Most people think grip is simple: hold the gun tight. That mindset is exactly why so many shooters struggle.
Grip isn’t one action. It’s a two-part mechanism—two different jobs happening at the same time, in two different hands, with two different types of pressure. If you treat them the same, your shooting will always fight you.
The Problem With “Grip Harder”
“Just grip it harder” is bad advice.
When both hands apply the same kind of pressure, you get:
-Trembling sights
-Inconsistent trigger press
-Low-left or erratic hits (for right-handed shooters)
-Slower follow-up shots
Because both hands are trying to do the same job—and neither is doing it well.
Think Banana vs. Apple
Imagine you’re holding:
A banana in one hand and an apple in the other. If you squeeze the banana like the apple, you crush it. If you hold the apple like the banana, you drop it.
Same hands. Different pressure. That’s grip.
Your Strong Hand = Control, Not Crush
Your dominant hand is your control hand. It:
-Maintains alignment
-Manages the trigger
-Keeps the sights stable
-Firm—but not crushing.
This is your banana hand.
Your Support Hand = Power and Stability
Your support hand is your clamp. It:
-Locks the gun in place
-Controls recoil
-Drives the gun back on target
-High pressure. Aggressive contact.
This is your apple hand.
The GRIP Standard
At GRIP Defensive Training, we don’t teach “hold it tighter.”
We teach intentional pressure.
Strong hand: control
Support hand: pressure
Two hands. Two roles.
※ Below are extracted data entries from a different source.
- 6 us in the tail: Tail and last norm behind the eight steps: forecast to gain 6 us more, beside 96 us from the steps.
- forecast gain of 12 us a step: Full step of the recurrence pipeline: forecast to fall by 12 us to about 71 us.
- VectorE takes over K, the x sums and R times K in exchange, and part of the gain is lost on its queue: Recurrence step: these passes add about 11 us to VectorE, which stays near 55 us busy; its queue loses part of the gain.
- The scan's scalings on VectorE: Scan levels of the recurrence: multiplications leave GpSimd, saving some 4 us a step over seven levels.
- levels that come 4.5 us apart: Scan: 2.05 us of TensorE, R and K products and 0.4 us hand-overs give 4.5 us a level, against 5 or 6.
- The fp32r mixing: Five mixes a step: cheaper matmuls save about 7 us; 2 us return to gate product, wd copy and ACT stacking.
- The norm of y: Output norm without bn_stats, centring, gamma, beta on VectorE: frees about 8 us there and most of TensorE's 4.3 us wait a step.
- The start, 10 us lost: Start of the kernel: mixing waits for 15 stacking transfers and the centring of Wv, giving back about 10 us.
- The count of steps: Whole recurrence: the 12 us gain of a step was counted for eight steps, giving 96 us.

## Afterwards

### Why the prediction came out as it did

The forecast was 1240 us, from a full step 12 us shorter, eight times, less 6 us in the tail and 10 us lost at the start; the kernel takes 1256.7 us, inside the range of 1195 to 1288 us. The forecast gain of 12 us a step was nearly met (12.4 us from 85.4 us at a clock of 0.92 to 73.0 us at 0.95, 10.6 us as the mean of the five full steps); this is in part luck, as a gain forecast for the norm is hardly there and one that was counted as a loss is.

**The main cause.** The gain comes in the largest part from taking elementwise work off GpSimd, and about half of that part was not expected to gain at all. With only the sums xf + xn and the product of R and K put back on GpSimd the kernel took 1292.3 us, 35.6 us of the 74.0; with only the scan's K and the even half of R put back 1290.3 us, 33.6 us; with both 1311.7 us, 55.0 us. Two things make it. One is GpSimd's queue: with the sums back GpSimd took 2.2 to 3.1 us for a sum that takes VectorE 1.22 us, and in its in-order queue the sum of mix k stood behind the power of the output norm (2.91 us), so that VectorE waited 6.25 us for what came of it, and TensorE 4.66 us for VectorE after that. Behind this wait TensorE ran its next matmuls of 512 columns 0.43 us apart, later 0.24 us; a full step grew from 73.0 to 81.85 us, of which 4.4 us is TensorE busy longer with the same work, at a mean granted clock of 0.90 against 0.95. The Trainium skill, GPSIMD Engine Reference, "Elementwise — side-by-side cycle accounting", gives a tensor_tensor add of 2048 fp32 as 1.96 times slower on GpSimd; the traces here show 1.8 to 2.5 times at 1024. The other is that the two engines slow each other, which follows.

One system.
DRILLS: BUILDING A FUNCTIONAL GRIP
You don’t fix grip by thinking about it—you fix it by training it.
Drill 1: Pressure Isolation (Dry Fire)
Purpose: Teach each hand its job.
How to do it:
Present the firearm (unloaded, safe direction)
Grip with your dominant hand only — press the trigger
Add your support hand and increase ONLY its pressure
Keep your dominant hand relaxed
What to look for:
Sights should move less when support hand pressure increases
Trigger press should feel cleaner
If your sights start shaking, your strong hand is overworking.
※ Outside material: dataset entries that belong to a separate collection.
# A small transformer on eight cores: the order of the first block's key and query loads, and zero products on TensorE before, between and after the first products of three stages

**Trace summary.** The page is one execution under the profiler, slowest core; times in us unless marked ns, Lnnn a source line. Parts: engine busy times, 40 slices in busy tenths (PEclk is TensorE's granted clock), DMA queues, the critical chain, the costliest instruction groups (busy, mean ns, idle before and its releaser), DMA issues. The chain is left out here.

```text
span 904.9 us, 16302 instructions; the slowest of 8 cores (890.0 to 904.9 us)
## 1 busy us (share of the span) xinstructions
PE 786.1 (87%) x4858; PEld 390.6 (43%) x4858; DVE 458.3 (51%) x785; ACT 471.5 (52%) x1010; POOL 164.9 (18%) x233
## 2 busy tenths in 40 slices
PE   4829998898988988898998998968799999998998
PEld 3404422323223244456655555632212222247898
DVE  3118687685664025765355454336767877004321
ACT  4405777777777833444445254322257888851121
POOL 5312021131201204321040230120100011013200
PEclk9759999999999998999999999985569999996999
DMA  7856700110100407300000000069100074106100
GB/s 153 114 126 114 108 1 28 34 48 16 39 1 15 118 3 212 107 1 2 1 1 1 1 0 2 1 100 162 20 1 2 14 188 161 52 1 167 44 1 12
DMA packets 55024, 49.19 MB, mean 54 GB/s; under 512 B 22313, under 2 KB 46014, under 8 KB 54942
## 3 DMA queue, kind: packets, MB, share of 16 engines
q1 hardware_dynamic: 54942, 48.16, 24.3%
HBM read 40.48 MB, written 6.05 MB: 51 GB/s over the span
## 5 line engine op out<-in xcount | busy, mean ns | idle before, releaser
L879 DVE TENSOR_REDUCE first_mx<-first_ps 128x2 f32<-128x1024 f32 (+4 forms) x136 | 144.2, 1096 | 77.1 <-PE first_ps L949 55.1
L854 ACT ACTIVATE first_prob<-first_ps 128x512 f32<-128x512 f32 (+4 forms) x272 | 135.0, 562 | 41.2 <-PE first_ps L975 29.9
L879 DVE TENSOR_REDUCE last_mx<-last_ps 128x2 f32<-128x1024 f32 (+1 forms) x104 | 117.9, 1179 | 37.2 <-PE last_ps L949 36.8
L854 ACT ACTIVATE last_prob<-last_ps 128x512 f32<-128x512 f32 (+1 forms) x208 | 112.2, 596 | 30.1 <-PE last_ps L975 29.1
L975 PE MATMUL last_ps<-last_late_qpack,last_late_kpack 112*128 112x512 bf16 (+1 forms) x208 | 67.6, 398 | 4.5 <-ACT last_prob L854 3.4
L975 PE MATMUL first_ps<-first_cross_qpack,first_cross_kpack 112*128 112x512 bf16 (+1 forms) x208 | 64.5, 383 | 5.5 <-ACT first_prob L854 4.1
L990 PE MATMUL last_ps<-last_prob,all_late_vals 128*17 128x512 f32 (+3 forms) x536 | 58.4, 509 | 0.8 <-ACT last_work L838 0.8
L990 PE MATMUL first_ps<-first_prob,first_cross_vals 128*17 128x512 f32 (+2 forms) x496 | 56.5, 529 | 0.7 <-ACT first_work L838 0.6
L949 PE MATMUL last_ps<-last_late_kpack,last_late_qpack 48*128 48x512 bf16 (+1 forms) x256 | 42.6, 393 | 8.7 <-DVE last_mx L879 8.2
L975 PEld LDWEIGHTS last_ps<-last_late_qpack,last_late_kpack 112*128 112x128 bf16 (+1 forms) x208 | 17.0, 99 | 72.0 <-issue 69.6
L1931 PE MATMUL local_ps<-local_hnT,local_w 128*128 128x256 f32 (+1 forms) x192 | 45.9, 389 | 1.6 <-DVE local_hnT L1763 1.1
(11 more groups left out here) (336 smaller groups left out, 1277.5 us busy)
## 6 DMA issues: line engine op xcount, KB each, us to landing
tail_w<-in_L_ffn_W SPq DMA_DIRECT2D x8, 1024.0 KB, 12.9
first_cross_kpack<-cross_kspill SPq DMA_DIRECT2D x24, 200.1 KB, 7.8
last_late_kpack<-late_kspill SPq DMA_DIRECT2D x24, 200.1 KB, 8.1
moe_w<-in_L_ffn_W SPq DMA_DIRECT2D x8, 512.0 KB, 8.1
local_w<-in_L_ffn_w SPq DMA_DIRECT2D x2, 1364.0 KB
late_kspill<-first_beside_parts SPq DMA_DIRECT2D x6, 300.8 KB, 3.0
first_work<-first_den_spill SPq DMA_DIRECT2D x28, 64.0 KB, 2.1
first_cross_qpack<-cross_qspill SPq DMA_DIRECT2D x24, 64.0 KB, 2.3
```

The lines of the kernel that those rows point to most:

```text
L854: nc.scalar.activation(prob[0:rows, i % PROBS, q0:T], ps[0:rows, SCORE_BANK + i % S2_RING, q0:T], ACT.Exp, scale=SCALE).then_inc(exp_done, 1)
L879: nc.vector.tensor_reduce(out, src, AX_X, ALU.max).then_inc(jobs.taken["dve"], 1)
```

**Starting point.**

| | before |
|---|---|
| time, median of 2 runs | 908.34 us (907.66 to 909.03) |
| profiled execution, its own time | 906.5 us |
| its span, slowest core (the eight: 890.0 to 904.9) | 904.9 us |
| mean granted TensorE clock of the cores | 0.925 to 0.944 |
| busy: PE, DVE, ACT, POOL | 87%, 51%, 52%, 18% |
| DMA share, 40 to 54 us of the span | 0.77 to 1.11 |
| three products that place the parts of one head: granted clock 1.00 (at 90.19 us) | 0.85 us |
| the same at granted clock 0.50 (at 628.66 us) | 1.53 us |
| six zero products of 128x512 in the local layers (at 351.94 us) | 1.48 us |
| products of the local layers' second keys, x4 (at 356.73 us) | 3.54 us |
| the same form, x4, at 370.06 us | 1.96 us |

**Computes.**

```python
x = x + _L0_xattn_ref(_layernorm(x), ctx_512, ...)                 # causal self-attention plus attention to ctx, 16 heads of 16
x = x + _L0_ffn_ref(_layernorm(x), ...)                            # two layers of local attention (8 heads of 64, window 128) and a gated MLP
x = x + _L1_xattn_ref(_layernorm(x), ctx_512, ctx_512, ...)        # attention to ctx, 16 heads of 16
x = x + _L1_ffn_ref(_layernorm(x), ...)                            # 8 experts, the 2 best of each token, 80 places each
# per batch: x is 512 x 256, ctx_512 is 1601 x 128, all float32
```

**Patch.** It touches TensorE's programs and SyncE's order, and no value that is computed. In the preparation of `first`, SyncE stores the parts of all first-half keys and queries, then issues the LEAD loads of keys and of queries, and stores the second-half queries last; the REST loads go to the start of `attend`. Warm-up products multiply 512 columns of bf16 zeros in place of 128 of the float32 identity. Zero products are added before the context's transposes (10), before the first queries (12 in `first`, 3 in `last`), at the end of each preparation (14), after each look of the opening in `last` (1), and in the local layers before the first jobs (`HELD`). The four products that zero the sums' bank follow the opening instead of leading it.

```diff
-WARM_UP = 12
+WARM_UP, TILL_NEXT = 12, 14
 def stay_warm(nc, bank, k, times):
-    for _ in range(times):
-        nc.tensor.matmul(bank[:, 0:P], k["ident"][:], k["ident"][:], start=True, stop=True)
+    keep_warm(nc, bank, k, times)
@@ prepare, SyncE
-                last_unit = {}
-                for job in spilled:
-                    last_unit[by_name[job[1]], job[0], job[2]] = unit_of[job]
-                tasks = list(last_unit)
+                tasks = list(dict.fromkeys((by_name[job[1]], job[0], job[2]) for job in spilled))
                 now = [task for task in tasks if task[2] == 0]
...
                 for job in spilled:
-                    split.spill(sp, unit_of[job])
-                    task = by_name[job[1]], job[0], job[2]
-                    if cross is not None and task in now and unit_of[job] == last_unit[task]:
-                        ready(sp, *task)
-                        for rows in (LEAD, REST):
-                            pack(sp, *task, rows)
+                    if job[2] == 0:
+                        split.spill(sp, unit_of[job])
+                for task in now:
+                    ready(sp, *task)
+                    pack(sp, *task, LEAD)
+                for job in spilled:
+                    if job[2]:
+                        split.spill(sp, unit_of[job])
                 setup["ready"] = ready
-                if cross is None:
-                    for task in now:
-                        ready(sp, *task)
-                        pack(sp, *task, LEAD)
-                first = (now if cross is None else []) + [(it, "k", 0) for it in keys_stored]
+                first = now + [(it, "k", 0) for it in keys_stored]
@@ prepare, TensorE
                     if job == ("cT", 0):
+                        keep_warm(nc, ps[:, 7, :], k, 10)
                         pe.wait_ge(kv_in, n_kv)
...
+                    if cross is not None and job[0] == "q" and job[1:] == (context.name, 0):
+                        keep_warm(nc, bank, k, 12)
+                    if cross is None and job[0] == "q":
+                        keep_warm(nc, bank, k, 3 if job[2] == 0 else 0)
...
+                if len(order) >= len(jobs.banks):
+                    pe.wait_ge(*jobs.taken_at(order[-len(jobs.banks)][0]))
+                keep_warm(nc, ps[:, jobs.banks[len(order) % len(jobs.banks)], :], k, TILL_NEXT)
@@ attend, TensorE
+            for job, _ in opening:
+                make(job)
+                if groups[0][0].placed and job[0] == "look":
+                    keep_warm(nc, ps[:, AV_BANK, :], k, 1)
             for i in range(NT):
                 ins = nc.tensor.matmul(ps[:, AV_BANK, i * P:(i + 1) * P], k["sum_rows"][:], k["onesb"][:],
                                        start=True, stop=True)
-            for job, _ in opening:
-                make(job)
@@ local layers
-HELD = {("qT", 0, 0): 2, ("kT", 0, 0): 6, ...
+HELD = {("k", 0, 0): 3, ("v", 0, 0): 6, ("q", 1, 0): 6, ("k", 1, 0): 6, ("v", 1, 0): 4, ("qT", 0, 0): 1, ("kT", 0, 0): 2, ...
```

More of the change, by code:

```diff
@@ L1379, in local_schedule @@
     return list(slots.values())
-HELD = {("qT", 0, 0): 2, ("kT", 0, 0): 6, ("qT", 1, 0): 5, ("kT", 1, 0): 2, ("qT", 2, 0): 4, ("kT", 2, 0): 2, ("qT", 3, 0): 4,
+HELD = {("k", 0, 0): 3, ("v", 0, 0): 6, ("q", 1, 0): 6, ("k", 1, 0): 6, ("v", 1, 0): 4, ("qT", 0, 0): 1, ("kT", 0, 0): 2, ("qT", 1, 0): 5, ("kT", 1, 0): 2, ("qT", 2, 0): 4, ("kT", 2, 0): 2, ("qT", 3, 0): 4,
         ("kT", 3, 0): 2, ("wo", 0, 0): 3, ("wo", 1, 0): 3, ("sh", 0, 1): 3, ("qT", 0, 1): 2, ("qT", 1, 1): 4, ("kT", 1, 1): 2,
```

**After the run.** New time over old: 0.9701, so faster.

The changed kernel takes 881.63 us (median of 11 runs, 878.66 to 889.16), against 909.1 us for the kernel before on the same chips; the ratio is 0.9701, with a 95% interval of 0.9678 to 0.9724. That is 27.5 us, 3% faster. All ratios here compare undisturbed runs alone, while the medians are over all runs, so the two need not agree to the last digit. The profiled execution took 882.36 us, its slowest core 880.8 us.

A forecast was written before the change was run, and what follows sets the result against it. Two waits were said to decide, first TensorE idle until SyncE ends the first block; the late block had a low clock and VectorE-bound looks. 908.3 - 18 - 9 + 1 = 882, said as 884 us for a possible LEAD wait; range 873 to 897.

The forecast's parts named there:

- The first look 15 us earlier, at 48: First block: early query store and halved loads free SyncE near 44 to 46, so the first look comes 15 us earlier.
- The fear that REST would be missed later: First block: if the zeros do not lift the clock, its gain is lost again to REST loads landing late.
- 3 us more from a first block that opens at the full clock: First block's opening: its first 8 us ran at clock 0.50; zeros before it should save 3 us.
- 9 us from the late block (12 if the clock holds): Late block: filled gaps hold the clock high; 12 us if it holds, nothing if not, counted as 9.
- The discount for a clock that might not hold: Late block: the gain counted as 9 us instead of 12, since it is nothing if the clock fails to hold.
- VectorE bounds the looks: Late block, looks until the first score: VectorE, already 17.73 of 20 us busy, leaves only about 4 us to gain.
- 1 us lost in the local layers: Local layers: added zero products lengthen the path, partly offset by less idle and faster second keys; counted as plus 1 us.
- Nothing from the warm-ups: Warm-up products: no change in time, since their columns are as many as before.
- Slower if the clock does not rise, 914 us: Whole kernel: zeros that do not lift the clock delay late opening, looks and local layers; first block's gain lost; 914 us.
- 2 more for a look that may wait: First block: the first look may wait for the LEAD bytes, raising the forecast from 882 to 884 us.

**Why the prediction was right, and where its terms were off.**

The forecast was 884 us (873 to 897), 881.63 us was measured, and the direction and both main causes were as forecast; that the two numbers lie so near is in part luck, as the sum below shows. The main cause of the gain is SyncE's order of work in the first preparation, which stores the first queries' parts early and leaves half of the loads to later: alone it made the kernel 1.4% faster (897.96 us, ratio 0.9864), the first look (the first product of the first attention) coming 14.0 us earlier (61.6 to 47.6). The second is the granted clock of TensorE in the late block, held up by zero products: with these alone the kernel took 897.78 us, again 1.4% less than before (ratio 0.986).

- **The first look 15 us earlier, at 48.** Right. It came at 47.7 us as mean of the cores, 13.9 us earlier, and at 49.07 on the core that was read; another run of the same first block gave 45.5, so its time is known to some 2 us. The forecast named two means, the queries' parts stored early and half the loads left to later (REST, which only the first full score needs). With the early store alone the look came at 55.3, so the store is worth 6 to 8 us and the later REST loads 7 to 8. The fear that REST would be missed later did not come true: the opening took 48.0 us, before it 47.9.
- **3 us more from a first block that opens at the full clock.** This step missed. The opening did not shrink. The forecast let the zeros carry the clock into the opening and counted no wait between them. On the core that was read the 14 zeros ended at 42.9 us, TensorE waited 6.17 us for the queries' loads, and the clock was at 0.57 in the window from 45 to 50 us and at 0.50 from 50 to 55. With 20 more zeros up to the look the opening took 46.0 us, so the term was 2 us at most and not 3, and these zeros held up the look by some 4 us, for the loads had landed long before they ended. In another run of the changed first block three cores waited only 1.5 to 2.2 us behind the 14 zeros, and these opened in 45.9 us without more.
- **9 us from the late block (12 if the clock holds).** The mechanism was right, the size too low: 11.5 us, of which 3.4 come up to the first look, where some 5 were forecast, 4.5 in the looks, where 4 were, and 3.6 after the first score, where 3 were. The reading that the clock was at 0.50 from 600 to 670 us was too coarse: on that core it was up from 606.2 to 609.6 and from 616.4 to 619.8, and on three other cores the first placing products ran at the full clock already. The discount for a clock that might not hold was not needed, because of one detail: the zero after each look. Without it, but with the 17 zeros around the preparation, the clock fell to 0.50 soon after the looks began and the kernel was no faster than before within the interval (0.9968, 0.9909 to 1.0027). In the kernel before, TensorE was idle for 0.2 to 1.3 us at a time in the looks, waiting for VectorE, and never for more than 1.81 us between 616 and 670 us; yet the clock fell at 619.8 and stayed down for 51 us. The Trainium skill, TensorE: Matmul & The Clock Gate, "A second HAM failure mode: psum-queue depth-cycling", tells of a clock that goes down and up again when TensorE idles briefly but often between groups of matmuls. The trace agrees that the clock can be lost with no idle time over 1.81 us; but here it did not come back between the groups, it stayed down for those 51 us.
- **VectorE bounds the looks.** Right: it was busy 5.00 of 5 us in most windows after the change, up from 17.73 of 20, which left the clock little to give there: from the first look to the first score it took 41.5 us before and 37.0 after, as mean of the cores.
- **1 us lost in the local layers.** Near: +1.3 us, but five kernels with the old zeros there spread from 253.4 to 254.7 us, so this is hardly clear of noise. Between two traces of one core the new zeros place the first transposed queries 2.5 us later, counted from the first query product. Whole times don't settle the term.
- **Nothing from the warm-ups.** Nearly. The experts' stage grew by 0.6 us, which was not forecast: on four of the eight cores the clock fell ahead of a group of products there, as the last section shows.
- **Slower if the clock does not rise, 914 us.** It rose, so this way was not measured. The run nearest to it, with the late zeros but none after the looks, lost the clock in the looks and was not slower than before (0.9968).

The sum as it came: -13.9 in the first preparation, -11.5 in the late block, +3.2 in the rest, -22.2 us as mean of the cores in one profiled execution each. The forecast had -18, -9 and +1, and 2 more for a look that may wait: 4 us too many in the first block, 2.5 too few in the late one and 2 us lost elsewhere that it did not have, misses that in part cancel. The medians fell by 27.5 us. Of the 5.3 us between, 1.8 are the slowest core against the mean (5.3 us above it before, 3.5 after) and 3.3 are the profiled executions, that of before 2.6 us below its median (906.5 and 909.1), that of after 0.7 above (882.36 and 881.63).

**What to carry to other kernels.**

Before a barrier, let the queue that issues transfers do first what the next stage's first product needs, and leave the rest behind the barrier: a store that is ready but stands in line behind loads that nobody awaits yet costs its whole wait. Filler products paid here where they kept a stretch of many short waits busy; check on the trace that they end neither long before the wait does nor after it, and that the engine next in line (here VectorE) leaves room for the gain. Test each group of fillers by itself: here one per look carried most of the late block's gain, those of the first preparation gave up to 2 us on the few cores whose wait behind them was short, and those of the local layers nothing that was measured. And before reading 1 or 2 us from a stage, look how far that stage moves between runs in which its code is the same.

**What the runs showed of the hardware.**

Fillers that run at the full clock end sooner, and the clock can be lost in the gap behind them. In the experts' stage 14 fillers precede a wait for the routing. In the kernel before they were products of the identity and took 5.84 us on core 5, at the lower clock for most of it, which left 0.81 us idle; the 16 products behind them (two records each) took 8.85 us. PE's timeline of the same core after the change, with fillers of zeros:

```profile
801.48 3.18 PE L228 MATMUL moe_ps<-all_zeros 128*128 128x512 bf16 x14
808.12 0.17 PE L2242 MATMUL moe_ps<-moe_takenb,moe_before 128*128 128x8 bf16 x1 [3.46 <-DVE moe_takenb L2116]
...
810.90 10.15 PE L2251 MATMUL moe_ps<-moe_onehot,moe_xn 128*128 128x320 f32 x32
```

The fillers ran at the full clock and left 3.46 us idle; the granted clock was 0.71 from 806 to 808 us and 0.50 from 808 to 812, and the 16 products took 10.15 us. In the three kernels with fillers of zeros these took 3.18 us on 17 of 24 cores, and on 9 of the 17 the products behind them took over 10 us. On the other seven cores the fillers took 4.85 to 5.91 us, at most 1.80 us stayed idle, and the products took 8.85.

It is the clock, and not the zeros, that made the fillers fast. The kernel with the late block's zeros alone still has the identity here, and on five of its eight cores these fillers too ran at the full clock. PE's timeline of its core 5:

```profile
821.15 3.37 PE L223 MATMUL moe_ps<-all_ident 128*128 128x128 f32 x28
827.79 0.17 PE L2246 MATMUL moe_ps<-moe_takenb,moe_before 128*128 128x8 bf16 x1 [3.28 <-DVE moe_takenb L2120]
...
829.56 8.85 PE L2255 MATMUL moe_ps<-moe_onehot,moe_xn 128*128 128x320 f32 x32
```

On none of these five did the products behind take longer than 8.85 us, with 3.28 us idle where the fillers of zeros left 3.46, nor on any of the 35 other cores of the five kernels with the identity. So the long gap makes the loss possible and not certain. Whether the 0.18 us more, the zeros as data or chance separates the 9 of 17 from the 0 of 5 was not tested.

Drill 2: 60/40 → 30/70 Transition
Purpose: Find your optimal pressure balance.
How to do it (live or dry fire):
Start with equal pressure (50/50)
Shift to 60% support hand
Then 70% support hand
What to look for:
Where does recoil track the straightest?
Where do your sights return fastest?
Most shooters realize quickly: more support-hand pressure = more control.
Drill 3: One Shot, Reset, Rebuild
Purpose: Reinforce proper grip every rep.
How to do it:
Fire one round
Come off the gun slightly
Rebuild your grip intentionally (banana/apple)
Fire again
What to look for:
Consistency in sight picture
Consistency in recoil
Don’t just shoot—rebuild the habit every rep.
Drill 4: Support Hand Crush
Purpose: Build recoil control where it actually matters.
How to do it:
Grip normally with both hands
Increase support-hand pressure as hard as you can
Keep your strong hand relaxed
Fire controlled pairs
What to look for:
Less muzzle rise
Faster return to target
If your shots start pulling off target, your strong hand is taking over again.
Drill 5: Failure Check (Reality Test)
Purpose: Expose bad habits under speed.
How to do it:
Run a controlled string (3–5 rounds) at moderate speed
Pay attention to where your shots land
Common signs of failure:
Low-left (right-handed shooters) = too much strong-hand input
Wide groups = inconsistent pressure
Your target tells you the truth.
Final Thought
If your grip feels like one uniform squeeze, it’s wrong.
Grip is not about strength—it’s about distribution.
Banana. Apple.
Control. Pressure.
Train it correctly—and the gun starts working with you, not against you.